Cette difficulté peut trouver une voie de résolution dans le fait que la Parole de Dieu n’est pas donnée à l’Eglise de manière immédiate, qu’elle appelle un discernement, un exercice de la raison mais aussi une recherche de l’Esprit de Dieu qui est à l’oeuvre bien au-delà d’elle-même.

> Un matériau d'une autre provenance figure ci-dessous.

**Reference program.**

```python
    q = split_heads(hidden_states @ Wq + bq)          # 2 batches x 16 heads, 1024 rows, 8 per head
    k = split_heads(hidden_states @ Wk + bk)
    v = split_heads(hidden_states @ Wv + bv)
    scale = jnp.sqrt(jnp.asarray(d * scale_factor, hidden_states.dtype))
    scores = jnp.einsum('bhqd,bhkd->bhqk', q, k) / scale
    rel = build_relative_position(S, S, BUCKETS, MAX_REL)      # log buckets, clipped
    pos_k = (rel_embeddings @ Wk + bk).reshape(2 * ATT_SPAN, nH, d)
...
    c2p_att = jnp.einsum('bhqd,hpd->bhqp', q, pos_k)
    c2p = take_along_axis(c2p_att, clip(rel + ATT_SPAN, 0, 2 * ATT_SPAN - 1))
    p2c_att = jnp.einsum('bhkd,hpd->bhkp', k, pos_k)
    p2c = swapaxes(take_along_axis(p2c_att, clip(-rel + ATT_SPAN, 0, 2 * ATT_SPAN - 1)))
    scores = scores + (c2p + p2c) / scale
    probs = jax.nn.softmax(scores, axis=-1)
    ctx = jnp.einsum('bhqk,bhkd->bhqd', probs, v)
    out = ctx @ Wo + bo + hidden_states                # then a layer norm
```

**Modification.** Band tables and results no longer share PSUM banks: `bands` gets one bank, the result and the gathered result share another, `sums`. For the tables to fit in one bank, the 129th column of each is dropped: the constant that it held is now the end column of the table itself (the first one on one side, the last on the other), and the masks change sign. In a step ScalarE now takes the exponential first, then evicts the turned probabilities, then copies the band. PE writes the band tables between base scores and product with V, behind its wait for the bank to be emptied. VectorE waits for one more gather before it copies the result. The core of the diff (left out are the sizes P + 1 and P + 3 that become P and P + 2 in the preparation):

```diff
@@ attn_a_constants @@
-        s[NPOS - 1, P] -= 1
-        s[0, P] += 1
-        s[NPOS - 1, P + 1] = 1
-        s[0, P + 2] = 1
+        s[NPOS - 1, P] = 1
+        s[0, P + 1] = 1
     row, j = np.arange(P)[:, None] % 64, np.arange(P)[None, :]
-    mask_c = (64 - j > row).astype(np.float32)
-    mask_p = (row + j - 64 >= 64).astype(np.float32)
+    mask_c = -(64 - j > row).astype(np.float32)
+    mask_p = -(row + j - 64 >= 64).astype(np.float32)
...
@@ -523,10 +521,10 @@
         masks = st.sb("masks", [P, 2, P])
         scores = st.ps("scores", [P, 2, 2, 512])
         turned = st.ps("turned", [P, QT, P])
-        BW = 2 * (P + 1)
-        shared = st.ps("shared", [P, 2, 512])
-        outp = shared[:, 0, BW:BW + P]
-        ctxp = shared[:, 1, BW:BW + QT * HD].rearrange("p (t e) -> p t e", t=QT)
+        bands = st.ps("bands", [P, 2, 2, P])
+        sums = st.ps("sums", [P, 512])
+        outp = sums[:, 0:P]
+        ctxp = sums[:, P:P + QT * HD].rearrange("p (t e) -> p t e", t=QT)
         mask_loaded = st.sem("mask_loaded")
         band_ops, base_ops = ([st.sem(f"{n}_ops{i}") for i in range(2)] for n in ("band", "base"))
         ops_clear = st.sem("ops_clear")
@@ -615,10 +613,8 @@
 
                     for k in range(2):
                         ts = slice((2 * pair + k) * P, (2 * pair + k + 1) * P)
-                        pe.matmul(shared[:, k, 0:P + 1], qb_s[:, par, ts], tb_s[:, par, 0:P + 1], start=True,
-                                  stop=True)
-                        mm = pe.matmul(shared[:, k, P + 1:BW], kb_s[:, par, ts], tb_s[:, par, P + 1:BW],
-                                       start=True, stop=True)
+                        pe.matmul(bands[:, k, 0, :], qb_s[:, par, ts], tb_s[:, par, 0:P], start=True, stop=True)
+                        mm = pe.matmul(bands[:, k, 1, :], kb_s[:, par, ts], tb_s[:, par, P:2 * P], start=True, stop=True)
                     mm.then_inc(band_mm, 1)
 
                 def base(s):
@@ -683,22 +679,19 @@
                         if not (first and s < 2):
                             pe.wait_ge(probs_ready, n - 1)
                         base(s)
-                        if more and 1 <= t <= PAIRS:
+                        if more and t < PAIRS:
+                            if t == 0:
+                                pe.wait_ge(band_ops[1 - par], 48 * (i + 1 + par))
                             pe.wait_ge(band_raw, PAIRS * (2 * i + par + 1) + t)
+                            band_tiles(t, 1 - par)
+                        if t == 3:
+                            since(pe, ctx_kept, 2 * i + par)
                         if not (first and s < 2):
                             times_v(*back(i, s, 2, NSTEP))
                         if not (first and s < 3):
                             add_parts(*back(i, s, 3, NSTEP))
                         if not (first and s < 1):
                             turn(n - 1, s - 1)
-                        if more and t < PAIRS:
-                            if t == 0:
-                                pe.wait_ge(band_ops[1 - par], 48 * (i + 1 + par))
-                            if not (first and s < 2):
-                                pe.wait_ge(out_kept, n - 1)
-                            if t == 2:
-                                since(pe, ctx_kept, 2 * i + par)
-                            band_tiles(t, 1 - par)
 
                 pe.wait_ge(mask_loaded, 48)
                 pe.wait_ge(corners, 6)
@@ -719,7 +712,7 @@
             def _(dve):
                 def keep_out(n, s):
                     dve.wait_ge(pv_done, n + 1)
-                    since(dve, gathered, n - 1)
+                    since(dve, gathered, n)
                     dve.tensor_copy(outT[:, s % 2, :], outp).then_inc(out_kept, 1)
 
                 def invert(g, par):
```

D’autre part, le coeur du message de l’Eglise porte sur l’annonce à l’homme tel qu’il est, là où il est, du salut que Dieu réalise pour lui en Jésus Christ mort et ressuscité ; elle est donc d’abord là pour témoigner de cet amour infini de Dieu pour l’homme. Elle est là pour vivre de cet amour inconditionnel de Dieu pour tous les hommes[20]. Sa mission première n’est pas de juger, en terme d’exclusion, de condamnation, mais de témoigner de l’amour du Christ. Elle est appelée à refaire les gestes de celui qui dit à la femme adultère : « Personne ne t’a condamnée, moi non plus je ne te condamne pas,… »[21] de celui pour lequel il n’y a aucune situation qui soit un empêchement à la rencontre. Elle est appelée à entrer dans l’action de celui qui dit aussi cette même femme : « …va et désormais ne pêche plus. »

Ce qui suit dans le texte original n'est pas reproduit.